- PROBLEM DETAILS -
Among the lines below, restate word for word only those from the line with "gives plain ranges;" through the line with "- Vector: new", with both end lines kept.

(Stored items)
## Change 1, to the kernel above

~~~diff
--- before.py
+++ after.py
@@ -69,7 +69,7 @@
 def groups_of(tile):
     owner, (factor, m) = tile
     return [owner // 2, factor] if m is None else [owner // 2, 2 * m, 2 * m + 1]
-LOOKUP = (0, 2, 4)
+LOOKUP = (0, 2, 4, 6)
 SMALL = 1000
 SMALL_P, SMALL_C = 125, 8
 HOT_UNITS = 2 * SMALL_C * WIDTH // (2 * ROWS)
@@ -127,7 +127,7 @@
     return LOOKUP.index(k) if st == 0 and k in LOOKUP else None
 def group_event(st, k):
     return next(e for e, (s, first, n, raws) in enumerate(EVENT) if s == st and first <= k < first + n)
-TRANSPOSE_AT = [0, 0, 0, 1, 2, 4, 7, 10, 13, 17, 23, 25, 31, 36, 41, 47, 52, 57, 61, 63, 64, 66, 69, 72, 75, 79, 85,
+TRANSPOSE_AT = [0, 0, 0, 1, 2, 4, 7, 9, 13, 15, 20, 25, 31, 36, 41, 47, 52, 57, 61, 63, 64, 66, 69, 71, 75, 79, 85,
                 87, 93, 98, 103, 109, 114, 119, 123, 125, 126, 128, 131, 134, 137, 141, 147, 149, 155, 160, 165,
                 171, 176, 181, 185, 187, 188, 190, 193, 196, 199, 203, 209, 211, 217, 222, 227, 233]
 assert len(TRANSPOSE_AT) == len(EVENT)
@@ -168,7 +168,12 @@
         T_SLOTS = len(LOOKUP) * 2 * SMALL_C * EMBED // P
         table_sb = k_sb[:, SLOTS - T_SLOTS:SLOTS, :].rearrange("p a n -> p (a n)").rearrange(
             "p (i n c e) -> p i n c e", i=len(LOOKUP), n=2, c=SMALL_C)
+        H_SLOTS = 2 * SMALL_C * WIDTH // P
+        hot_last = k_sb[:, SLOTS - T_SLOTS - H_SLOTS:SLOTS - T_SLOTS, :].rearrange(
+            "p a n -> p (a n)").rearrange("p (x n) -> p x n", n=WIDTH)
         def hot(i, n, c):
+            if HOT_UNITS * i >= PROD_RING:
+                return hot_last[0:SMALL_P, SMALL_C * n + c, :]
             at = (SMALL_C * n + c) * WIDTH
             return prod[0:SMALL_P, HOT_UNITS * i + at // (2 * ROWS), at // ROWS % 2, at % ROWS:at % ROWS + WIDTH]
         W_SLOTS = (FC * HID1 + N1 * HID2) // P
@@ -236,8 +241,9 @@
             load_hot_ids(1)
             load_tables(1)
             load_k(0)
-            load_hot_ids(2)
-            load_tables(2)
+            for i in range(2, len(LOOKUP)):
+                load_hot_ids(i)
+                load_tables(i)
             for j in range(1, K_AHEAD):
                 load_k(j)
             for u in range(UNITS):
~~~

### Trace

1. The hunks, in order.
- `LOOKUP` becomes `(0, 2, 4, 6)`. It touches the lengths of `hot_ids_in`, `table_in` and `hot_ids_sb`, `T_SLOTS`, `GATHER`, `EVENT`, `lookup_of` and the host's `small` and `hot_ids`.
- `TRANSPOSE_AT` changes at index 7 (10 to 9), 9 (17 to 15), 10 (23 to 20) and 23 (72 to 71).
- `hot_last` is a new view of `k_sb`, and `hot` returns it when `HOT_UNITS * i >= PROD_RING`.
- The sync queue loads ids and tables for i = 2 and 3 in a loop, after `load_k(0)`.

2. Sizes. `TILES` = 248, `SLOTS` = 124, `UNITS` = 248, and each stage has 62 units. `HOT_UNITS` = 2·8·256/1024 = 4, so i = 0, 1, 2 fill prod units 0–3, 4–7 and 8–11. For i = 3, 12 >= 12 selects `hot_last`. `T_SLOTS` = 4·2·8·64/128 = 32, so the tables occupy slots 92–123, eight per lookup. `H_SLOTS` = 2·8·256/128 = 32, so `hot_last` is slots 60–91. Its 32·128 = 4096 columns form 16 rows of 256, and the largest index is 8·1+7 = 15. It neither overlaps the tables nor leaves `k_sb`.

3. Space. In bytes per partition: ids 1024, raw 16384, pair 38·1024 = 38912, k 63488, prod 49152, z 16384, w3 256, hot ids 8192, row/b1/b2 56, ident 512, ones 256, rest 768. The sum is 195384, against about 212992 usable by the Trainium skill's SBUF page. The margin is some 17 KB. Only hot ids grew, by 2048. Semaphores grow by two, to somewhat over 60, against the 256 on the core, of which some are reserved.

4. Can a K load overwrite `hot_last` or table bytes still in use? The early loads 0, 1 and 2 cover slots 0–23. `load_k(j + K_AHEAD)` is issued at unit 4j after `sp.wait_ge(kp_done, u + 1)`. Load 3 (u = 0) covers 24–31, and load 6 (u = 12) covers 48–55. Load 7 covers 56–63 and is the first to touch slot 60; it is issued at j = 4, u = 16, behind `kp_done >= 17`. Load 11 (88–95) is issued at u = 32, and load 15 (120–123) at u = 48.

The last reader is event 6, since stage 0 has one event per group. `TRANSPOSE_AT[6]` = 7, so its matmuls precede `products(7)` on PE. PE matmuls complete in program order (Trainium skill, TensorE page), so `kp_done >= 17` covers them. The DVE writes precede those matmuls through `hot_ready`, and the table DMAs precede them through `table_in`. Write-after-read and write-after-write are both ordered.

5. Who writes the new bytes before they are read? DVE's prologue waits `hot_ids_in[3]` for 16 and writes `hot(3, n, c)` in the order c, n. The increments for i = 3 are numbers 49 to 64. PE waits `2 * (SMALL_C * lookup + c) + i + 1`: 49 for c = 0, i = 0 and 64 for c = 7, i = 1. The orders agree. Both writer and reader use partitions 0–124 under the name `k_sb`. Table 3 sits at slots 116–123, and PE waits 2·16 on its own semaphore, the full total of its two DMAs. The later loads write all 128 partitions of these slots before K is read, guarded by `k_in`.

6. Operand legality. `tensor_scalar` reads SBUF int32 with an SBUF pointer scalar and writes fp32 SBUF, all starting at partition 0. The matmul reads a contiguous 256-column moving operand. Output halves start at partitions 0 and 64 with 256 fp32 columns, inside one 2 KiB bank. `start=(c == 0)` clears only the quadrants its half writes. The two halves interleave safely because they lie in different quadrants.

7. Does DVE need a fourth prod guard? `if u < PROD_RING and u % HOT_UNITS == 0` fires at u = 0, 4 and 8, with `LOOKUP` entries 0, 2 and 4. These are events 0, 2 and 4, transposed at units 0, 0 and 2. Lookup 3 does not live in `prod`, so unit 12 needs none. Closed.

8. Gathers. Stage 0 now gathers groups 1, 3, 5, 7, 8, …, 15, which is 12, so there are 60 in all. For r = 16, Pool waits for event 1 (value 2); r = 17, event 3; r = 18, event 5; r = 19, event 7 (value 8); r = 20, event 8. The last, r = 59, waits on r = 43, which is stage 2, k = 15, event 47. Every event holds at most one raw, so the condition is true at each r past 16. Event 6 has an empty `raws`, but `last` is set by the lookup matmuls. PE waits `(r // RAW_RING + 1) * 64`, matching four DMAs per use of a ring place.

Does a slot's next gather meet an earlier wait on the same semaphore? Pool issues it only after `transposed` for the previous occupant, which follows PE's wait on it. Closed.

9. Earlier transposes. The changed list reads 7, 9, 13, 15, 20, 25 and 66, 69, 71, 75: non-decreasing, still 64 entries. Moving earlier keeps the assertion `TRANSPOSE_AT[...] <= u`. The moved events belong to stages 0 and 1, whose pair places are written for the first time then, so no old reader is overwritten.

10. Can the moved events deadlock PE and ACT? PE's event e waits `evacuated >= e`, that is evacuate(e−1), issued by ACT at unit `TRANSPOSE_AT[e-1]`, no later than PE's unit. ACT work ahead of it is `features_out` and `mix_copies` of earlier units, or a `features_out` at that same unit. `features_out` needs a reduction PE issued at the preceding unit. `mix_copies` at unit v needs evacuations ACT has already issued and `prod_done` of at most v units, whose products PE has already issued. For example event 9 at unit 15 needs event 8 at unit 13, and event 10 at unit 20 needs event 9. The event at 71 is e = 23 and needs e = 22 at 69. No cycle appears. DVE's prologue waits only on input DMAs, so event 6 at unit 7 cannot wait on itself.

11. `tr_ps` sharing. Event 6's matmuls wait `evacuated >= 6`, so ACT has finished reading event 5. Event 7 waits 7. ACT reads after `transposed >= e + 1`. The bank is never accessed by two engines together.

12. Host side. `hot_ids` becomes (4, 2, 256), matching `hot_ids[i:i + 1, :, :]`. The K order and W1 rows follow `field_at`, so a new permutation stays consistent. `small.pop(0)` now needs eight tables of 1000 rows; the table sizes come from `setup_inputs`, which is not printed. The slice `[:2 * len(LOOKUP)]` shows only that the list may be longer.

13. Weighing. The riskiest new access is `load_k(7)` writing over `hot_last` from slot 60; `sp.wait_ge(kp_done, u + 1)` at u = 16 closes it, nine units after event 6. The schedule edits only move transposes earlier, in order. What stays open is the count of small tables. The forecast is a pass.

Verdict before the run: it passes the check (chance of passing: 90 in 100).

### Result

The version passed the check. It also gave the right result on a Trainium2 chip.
==
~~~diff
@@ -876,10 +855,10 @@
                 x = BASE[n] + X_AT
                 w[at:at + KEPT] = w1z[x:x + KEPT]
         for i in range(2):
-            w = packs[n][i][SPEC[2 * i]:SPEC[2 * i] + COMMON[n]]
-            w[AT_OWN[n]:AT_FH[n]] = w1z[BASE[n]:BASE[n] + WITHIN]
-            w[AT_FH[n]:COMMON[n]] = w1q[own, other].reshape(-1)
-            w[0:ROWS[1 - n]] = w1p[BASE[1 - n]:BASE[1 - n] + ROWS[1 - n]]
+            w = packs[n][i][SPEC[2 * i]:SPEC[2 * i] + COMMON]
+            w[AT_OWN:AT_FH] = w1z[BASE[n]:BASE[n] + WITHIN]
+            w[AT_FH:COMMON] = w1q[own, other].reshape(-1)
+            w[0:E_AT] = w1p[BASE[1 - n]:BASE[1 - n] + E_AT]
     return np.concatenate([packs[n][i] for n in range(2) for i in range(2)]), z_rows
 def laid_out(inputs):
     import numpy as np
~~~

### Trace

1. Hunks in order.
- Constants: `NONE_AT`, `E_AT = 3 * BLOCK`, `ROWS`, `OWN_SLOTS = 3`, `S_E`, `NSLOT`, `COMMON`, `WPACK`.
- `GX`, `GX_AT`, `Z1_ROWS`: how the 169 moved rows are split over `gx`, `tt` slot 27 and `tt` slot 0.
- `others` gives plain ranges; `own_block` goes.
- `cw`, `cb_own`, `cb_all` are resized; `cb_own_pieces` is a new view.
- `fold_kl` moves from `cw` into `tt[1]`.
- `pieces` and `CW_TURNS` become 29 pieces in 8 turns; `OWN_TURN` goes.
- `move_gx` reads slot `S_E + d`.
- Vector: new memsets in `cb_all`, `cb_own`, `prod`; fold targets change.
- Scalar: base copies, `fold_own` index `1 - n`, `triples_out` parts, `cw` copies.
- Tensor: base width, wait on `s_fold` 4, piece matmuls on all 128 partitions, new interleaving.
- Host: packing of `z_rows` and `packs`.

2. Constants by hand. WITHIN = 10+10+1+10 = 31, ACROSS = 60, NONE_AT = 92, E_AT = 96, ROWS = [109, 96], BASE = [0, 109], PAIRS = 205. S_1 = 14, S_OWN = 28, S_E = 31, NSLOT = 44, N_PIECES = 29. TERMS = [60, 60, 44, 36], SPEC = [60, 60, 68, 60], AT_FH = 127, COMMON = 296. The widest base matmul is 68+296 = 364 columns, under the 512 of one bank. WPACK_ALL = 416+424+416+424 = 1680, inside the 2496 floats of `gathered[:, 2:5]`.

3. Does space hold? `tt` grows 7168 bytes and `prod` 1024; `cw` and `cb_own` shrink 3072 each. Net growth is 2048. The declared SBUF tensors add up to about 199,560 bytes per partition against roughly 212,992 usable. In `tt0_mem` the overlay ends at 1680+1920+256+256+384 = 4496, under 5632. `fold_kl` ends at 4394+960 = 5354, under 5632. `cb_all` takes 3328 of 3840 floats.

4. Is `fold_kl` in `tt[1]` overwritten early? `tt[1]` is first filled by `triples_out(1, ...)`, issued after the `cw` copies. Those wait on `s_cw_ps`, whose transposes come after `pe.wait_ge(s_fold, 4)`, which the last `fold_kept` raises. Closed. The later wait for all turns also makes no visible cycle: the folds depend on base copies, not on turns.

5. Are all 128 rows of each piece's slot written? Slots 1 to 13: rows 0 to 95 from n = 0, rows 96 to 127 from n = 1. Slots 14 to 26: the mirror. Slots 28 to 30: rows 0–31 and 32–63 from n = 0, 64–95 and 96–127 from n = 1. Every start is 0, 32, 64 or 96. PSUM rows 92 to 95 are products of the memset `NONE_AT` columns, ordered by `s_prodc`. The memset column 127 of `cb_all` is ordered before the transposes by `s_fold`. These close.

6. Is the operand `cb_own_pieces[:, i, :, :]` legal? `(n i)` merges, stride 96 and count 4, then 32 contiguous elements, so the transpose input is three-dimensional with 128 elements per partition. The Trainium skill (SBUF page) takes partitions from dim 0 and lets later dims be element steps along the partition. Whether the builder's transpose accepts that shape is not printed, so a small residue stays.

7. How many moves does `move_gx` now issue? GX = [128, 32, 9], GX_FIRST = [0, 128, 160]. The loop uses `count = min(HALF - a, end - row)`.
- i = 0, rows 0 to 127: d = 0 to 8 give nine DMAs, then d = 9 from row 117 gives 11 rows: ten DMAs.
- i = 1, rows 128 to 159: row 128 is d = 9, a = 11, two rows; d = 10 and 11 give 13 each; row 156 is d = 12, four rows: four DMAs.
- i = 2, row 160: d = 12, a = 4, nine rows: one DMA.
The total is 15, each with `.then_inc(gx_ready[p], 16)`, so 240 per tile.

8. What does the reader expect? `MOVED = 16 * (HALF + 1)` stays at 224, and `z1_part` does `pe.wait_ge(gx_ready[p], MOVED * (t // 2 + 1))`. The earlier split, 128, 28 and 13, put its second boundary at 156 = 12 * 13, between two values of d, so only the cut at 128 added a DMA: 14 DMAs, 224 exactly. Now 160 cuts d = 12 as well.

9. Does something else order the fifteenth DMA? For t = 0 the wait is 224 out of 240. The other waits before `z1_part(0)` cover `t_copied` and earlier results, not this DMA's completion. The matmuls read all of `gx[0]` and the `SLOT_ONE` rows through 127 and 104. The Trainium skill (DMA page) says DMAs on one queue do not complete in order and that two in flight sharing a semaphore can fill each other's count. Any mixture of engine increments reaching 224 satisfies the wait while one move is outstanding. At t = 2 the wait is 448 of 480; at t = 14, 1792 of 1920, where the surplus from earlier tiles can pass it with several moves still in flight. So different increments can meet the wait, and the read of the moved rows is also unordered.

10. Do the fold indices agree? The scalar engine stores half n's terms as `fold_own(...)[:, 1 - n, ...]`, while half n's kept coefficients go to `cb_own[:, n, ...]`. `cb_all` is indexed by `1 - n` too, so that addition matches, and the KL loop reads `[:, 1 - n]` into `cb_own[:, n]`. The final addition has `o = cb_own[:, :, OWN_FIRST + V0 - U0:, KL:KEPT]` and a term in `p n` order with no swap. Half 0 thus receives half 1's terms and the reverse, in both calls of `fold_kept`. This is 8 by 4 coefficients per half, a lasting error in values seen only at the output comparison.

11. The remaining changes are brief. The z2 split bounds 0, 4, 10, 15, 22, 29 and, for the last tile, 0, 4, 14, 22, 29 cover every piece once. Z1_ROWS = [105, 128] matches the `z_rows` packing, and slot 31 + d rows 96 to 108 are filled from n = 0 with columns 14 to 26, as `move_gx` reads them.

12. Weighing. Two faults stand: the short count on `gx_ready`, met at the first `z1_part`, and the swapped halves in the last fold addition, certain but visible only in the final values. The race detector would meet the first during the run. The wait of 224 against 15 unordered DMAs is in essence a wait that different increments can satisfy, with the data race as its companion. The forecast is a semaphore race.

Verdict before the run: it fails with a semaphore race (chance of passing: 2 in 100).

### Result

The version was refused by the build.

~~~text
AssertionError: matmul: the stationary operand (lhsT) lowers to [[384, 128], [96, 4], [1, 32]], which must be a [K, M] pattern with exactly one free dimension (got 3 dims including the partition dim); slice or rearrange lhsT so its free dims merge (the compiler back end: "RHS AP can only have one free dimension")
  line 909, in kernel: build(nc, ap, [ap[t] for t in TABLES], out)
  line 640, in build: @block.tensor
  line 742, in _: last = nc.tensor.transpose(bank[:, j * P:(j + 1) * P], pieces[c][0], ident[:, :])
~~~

- REPLY -
- `others` gives plain ranges; `own_block` goes.
- `cw`, `cb_own`, `cb_all` are resized; `cb_own_pieces` is a new view.
- `fold_kl` moves from `cw` into `tt[1]`.
- `pieces` and `CW_TURNS` become 29 pieces in 8 turns; `OWN_TURN` goes.
- `move_gx` reads slot `S_E + d`.
- Vector: new memsets in `cb_all`, `cb_own`, `prod`; fold targets change.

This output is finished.